WHAT YOU ARE ASKED TO DO —
Beneath this instruction is a listing; print exactly the lines in it starting at the line that contains "3. Index arithmetic." and going through the line that contains "7. Are units".

INPUT FOR THIS TASK —
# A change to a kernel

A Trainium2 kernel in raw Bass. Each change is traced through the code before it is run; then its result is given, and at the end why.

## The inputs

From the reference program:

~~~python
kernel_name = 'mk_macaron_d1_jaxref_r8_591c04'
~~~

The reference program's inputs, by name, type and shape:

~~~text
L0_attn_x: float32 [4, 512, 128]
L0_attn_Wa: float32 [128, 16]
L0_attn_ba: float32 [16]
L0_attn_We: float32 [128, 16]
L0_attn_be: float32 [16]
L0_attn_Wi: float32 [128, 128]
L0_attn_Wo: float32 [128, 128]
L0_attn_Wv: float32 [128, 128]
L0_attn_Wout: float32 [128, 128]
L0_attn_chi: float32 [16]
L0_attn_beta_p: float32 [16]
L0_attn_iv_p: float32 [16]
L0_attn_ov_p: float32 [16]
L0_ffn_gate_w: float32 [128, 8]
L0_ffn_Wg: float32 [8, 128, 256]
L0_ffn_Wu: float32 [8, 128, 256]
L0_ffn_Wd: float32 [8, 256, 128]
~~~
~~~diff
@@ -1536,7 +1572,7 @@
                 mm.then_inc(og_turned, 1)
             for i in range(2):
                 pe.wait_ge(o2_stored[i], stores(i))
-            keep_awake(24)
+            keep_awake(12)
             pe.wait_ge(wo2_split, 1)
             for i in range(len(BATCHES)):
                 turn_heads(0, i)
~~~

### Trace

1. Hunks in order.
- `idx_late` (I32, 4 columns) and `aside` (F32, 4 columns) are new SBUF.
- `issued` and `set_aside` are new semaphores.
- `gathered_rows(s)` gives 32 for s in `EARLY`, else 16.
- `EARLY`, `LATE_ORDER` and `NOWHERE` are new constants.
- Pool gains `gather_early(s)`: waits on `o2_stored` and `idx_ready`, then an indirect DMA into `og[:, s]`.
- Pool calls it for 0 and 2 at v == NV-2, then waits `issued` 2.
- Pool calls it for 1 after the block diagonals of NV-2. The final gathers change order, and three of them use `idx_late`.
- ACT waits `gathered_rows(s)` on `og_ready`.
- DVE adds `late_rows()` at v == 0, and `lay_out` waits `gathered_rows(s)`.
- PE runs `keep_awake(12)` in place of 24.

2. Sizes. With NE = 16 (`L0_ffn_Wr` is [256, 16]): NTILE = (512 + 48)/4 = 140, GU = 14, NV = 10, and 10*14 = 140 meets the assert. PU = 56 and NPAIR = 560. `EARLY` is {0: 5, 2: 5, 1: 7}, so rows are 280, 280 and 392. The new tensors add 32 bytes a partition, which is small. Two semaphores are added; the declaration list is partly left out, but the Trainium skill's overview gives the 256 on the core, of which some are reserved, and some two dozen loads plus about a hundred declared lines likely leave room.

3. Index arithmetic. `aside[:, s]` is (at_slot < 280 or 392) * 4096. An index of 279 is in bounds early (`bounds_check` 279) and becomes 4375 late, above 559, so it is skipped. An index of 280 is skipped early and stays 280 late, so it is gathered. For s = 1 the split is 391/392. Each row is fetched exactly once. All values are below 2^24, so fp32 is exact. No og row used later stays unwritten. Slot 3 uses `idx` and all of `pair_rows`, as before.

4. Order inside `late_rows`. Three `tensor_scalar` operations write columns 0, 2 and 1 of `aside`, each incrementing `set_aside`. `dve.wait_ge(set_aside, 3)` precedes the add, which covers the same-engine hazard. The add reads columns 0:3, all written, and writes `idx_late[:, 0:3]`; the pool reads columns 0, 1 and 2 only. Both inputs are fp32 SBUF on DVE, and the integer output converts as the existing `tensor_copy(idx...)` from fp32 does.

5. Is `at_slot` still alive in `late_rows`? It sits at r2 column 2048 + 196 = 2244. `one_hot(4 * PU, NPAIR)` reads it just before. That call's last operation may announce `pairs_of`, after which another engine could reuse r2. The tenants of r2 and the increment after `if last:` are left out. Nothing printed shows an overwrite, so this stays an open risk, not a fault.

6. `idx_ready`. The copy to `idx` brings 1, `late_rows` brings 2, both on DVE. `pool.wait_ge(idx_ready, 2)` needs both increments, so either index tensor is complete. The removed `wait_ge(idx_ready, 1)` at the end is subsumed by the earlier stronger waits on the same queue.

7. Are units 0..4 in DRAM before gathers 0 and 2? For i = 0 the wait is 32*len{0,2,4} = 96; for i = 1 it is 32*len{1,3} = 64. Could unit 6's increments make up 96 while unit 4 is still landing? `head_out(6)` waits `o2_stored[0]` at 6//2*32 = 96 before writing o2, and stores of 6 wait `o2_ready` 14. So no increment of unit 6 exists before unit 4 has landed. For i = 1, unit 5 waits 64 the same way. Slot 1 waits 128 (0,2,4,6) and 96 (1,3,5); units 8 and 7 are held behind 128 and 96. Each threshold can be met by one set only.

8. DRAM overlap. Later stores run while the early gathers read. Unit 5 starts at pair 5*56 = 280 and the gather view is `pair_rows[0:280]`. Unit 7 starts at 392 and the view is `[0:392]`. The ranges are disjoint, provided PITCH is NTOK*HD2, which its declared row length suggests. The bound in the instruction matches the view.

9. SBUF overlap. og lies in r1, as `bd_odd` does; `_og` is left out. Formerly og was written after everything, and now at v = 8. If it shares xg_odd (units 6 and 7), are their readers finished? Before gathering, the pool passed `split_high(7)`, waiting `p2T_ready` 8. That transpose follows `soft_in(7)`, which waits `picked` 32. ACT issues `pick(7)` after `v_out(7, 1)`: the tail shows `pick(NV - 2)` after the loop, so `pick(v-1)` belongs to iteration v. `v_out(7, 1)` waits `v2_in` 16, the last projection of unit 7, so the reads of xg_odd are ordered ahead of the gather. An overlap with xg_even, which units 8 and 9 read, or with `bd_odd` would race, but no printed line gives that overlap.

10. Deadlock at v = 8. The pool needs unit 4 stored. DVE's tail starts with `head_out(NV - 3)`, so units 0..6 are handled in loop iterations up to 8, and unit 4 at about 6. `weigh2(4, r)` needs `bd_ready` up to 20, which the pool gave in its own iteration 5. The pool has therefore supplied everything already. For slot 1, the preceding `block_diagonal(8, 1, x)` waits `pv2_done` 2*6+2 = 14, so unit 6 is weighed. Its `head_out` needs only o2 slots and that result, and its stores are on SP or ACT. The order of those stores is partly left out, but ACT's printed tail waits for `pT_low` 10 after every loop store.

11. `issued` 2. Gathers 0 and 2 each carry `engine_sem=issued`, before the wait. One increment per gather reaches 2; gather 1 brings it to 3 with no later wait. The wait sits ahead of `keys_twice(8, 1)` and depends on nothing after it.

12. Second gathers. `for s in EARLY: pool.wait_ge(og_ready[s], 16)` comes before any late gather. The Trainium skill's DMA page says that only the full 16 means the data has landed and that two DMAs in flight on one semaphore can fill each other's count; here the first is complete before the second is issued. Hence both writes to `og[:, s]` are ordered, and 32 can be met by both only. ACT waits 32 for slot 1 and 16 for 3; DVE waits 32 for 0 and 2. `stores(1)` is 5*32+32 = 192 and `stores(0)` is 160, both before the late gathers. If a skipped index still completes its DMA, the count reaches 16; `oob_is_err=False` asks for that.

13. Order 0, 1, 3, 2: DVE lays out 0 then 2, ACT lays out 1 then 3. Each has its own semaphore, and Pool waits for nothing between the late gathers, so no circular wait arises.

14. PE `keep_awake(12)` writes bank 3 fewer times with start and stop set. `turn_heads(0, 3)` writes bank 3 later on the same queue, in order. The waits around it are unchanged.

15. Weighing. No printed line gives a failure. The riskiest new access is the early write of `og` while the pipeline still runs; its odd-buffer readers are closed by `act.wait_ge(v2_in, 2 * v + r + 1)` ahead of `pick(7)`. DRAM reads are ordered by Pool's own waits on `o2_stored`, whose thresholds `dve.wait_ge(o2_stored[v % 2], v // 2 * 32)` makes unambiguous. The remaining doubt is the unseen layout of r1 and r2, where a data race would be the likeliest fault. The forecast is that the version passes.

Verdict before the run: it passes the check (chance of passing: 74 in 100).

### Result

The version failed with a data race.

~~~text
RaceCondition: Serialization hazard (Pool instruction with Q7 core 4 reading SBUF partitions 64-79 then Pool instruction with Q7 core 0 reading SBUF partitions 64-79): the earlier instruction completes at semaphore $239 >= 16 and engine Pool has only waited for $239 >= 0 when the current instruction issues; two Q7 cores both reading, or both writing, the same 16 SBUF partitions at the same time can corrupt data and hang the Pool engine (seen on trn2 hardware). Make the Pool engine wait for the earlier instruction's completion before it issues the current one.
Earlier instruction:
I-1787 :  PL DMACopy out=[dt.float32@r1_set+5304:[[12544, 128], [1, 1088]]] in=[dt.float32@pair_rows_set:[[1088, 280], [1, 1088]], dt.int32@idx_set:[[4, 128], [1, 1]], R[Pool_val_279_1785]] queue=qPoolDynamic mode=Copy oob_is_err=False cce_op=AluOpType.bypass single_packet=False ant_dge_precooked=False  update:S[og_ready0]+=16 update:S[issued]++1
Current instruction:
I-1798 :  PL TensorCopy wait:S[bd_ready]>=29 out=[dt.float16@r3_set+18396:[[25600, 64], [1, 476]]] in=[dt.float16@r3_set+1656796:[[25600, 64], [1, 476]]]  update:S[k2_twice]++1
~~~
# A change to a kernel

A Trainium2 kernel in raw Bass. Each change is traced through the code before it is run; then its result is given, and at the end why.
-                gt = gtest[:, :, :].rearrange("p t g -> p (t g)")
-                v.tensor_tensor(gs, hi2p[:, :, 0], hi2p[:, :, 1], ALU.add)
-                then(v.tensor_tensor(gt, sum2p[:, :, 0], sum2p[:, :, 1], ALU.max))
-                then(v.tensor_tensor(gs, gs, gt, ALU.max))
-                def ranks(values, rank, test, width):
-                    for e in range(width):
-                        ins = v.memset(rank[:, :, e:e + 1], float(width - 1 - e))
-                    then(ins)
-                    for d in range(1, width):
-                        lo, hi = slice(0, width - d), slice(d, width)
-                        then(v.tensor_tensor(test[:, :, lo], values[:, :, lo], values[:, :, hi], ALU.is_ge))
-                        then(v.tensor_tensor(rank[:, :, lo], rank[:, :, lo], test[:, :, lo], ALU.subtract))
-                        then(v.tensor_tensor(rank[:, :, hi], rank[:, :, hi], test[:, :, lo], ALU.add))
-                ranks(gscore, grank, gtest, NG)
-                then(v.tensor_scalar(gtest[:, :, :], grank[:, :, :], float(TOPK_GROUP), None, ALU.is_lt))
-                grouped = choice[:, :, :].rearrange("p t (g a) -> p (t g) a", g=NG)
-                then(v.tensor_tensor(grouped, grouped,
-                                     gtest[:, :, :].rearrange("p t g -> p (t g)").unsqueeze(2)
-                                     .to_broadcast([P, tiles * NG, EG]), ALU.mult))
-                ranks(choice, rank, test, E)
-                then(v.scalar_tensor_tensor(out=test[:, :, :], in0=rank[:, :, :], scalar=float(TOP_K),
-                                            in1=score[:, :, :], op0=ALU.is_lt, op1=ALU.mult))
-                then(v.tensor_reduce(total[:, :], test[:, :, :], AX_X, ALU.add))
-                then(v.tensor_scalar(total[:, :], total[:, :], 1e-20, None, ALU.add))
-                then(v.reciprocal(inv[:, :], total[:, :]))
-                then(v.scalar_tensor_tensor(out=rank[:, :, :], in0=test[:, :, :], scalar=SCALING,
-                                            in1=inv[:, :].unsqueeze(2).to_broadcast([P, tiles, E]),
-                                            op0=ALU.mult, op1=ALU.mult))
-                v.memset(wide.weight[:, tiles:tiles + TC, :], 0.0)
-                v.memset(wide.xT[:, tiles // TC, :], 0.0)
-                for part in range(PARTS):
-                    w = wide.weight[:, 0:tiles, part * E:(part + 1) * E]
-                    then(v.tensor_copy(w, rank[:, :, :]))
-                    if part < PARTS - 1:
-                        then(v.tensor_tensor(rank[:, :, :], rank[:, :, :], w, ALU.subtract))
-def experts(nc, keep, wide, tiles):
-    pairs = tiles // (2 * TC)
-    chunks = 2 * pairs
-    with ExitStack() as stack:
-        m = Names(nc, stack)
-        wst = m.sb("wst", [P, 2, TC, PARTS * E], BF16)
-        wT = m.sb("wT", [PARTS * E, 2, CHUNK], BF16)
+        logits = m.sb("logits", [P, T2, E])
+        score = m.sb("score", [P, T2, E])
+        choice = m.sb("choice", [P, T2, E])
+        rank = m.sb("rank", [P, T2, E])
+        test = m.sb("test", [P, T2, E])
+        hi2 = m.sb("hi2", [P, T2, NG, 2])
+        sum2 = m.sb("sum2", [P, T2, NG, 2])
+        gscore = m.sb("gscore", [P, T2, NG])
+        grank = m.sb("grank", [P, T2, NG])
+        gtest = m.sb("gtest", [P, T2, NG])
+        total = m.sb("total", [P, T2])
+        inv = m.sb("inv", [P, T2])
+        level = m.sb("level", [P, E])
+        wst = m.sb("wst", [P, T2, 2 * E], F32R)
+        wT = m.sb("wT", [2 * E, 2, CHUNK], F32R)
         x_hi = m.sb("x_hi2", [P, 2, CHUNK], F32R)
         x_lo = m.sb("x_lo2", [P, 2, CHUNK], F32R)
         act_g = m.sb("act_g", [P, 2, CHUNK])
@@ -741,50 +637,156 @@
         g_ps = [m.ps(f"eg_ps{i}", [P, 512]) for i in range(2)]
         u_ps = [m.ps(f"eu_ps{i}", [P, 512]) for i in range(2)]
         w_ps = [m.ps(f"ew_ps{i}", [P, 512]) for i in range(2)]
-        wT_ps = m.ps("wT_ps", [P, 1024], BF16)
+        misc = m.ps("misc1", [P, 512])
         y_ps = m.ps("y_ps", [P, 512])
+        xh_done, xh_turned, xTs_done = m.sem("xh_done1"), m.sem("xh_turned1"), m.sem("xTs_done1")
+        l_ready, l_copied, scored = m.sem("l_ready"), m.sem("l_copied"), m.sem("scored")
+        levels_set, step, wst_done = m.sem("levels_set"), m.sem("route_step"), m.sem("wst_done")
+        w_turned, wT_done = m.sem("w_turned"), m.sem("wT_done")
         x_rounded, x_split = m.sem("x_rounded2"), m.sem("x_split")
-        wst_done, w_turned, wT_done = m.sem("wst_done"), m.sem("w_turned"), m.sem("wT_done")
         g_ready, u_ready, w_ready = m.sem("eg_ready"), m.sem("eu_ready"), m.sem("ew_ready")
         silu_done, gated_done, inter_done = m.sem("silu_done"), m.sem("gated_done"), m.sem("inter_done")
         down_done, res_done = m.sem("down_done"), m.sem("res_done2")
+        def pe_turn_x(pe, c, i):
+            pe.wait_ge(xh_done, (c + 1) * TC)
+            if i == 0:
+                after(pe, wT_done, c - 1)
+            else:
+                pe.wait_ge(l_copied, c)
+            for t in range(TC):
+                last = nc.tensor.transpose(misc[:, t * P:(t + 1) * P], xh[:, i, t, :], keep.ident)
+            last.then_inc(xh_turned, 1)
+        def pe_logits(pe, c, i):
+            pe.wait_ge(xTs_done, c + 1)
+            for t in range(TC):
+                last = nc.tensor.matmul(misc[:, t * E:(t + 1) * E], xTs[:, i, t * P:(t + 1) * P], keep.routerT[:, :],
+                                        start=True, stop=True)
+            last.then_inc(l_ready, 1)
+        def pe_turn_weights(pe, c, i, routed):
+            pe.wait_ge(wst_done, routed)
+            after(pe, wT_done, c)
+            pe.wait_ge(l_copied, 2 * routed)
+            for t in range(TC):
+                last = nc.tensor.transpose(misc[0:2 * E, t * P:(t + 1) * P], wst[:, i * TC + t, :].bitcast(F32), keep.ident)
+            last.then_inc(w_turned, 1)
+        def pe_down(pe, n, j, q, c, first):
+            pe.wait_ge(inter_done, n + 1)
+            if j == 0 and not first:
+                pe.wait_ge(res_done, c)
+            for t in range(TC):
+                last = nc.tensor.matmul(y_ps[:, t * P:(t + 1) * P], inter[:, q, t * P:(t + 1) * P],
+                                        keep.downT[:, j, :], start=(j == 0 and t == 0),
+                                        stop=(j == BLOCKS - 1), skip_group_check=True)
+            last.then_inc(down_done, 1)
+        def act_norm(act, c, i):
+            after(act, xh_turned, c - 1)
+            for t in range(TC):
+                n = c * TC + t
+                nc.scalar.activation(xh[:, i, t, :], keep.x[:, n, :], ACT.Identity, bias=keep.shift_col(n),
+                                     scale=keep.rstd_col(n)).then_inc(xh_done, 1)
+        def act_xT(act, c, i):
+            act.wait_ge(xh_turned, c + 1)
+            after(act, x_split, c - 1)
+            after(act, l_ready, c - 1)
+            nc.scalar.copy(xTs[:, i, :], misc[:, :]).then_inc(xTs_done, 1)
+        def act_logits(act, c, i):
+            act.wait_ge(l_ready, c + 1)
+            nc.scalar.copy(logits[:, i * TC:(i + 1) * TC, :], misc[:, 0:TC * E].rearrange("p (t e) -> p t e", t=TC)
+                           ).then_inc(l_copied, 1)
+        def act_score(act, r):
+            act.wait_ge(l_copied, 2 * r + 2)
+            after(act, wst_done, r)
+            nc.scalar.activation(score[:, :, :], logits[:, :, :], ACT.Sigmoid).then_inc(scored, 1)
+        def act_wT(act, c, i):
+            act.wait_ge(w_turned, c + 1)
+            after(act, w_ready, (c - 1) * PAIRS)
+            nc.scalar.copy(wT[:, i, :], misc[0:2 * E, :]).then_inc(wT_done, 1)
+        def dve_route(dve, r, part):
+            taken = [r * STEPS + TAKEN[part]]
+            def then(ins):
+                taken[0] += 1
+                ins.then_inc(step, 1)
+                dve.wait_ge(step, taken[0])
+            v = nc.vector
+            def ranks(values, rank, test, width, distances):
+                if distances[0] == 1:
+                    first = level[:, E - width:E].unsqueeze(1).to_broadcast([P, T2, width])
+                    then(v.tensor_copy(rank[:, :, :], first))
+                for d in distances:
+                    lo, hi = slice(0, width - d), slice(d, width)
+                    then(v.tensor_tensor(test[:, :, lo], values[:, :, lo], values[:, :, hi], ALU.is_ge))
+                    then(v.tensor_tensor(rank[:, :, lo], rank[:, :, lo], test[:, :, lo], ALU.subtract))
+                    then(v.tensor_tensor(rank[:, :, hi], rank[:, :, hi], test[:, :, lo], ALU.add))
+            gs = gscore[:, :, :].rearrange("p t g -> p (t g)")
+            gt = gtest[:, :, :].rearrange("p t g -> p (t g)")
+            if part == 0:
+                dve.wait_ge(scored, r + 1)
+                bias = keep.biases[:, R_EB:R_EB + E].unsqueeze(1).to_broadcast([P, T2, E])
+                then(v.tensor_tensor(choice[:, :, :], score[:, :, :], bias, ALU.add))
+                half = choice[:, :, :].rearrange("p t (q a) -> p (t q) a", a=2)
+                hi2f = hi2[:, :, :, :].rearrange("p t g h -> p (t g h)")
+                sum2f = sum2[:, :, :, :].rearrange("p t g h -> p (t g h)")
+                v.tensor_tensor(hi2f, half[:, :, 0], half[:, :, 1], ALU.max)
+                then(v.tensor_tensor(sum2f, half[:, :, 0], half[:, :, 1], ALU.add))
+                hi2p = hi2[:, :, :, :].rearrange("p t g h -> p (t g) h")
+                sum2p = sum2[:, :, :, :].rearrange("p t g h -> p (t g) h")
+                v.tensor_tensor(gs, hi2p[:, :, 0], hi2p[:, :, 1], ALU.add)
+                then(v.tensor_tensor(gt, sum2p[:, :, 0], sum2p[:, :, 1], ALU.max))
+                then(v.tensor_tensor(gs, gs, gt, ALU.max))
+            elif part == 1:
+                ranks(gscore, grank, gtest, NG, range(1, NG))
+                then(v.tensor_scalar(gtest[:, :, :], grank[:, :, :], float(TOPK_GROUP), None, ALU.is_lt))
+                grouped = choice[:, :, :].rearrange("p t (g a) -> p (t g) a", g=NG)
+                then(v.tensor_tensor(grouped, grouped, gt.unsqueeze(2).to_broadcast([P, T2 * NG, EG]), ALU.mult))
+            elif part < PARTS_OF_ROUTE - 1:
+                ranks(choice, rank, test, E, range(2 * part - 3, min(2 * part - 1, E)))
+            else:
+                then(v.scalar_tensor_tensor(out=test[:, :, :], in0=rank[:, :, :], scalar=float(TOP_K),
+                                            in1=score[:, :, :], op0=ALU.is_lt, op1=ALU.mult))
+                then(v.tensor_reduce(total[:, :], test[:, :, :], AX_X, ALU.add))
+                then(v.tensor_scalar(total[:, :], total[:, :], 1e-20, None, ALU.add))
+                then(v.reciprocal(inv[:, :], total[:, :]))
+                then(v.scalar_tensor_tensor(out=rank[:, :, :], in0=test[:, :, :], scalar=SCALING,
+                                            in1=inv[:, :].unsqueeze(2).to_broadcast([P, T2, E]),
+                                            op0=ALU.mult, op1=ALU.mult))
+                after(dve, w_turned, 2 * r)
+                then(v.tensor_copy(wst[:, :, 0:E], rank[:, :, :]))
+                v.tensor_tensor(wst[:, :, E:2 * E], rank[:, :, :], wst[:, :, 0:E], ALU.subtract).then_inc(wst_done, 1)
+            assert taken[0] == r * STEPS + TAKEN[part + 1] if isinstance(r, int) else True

ANSWER TO THE PROBLEM —
3. Index arithmetic. `aside[:, s]` is (at_slot < 280 or 392) * 4096. An index of 279 is in bounds early (`bounds_check` 279) and becomes 4375 late, above 559, so it is skipped. An index of 280 is skipped early and stays 280 late, so it is gathered. For s = 1 the split is 391/392. Each row is fetched exactly once. All values are below 2^24, so fp32 is exact. No og row used later stays unwritten. Slot 3 uses `idx` and all of `pair_rows`, as before.

4. Order inside `late_rows`. Three `tensor_scalar` operations write columns 0, 2 and 1 of `aside`, each incrementing `set_aside`. `dve.wait_ge(set_aside, 3)` precedes the add, which covers the same-engine hazard. The add reads columns 0:3, all written, and writes `idx_late[:, 0:3]`; the pool reads columns 0, 1 and 2 only. Both inputs are fp32 SBUF on DVE, and the integer output converts as the existing `tensor_copy(idx...)` from fp32 does.

5. Is `at_slot` still alive in `late_rows`? It sits at r2 column 2048 + 196 = 2244. `one_hot(4 * PU, NPAIR)` reads it just before. That call's last operation may announce `pairs_of`, after which another engine could reuse r2. The tenants of r2 and the increment after `if last:` are left out. Nothing printed shows an overwrite, so this stays an open risk, not a fault.

6. `idx_ready`. The copy to `idx` brings 1, `late_rows` brings 2, both on DVE. `pool.wait_ge(idx_ready, 2)` needs both increments, so either index tensor is complete. The removed `wait_ge(idx_ready, 1)` at the end is subsumed by the earlier stronger waits on the same queue.

7. Are units 0..4 in DRAM before gathers 0 and 2? For i = 0 the wait is 32*len{0,2,4} = 96; for i = 1 it is 32*len{1,3} = 64. Could unit 6's increments make up 96 while unit 4 is still landing? `head_out(6)` waits `o2_stored[0]` at 6//2*32 = 96 before writing o2, and stores of 6 wait `o2_ready` 14. So no increment of unit 6 exists before unit 4 has landed. For i = 1, unit 5 waits 64 the same way. Slot 1 waits 128 (0,2,4,6) and 96 (1,3,5); units 8 and 7 are held behind 128 and 96. Each threshold can be met by one set only.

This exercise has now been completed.